Second, there are two ways to get the client company the specialist it needs without paying unnecessary fees for associates it does not need:

1. Robust negotiation with Big Law firms to minimize or eliminate questionable work by associates — while paying the needed specialist the high fees he or she is genuinely worth; or

2. Seek out a boutique law firm organized around a narrow legal discipline, or a “distributed law firm” which employs no associates, both of which features the work of experienced specialists — both of whose business models do not depend on “associate leverage”.

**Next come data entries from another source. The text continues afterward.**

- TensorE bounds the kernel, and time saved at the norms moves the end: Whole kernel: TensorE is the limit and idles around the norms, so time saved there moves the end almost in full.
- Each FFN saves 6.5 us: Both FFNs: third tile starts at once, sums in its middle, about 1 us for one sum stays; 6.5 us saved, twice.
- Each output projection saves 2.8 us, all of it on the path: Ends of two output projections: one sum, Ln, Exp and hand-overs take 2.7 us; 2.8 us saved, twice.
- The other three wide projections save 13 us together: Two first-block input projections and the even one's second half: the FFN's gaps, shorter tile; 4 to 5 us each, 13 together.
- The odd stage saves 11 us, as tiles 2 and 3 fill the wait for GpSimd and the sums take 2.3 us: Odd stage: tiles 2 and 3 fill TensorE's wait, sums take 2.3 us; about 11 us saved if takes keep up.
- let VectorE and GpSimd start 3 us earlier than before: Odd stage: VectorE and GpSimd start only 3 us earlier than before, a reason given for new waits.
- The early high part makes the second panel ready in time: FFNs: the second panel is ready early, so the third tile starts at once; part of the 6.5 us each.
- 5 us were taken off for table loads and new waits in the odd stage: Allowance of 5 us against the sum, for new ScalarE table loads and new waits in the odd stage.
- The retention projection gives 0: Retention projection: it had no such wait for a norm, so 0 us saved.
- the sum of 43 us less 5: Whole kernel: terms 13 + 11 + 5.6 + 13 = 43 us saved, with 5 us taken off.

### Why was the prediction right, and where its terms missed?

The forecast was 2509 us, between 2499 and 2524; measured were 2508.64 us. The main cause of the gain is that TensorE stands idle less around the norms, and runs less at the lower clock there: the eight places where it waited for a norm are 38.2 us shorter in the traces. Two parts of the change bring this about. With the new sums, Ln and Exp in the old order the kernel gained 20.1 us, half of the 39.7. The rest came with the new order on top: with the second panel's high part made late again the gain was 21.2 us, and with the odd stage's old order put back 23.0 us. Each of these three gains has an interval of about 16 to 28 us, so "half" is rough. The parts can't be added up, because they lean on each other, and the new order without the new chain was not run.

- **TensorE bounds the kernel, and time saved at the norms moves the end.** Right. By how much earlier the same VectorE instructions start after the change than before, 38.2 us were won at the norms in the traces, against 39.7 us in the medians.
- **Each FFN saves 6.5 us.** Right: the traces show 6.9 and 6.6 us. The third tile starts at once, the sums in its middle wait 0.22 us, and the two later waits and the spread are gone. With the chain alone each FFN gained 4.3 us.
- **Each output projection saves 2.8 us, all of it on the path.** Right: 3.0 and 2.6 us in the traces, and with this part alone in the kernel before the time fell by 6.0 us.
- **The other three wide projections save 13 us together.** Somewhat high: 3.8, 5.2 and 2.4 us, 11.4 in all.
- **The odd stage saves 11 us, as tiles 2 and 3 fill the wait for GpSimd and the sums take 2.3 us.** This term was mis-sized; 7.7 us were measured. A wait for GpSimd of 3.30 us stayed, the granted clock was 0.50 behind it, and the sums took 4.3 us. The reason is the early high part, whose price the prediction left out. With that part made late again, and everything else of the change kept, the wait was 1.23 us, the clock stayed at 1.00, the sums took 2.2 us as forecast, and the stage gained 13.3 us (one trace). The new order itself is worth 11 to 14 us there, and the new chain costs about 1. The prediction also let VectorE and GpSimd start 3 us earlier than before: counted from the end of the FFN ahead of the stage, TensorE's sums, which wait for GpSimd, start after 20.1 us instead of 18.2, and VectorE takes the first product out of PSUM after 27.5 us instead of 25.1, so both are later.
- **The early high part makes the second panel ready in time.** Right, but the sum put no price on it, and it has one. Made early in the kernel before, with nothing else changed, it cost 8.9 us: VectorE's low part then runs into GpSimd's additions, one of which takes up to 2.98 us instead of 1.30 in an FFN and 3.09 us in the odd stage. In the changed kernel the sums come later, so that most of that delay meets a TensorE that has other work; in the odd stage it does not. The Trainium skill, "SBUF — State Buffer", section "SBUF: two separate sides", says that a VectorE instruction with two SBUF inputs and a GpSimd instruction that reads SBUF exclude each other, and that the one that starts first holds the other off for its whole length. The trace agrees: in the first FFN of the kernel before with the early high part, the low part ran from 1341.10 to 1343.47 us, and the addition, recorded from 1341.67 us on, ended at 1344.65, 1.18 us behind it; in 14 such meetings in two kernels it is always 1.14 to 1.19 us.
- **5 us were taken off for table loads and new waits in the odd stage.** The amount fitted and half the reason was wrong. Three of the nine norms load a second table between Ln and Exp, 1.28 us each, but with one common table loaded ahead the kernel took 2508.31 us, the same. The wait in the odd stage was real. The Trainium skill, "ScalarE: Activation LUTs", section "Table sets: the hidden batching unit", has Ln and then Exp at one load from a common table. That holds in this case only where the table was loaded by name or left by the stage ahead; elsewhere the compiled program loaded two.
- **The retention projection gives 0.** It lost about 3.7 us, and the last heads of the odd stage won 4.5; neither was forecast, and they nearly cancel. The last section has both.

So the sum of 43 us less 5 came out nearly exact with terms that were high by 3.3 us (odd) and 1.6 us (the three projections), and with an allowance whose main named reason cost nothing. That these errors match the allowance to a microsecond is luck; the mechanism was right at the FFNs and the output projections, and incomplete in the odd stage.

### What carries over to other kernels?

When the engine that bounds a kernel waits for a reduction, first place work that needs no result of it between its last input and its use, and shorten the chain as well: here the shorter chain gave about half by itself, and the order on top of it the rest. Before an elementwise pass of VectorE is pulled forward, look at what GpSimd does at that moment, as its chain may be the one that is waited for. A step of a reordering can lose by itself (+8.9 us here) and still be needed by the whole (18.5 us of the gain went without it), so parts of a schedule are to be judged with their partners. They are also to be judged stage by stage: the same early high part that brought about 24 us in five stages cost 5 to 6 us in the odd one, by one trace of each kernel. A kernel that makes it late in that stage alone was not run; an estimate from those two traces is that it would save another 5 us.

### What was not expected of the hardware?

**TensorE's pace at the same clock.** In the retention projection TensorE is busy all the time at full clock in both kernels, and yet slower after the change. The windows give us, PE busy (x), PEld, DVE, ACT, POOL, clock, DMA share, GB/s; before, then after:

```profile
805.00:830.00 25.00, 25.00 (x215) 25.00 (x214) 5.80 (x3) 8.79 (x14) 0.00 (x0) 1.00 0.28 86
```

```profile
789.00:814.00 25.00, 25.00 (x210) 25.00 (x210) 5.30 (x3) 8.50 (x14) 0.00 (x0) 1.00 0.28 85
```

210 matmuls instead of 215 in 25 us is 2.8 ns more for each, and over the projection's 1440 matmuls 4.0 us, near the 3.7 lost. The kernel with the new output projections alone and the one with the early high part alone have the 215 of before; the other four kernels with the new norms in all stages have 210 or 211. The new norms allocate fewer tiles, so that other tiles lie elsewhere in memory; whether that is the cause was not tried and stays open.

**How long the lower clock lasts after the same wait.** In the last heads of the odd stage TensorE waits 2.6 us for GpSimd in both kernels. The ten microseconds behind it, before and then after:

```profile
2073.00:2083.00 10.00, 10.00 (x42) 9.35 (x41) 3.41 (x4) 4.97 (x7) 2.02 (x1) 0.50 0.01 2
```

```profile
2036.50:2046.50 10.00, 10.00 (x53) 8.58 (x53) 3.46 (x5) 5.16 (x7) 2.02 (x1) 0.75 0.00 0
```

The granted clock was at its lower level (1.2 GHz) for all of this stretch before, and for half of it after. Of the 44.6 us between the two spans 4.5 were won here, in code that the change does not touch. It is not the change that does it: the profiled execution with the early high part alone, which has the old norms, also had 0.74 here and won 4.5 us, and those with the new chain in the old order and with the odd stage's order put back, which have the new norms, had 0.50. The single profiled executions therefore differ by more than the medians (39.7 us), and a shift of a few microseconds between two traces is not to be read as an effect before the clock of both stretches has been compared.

FisherBroyles is a distributed law firm, which last year grew to the ranks of the AmLaw 200 two decades after its founding. While it has paralegals and support technologies, it has no associate lawyers — only partners:

“One of the core building blocks of our firm is to not train young associates and bill the client for training them, like traditional firms . . . That’s one of the things we know that our clients didn’t want, so we don’t do that … “[We are] just going to be more efficient … because you’re not going to have the pyramid structure where you have a first-year or second-year [associate], and then a seventh- or eighth-year [associate] reviewing that [the lawyer’s work product], and then a partner that’s been practicing 25 years looking at it. You’re just going to have the partner who’s been practicing 25 years looking at it.”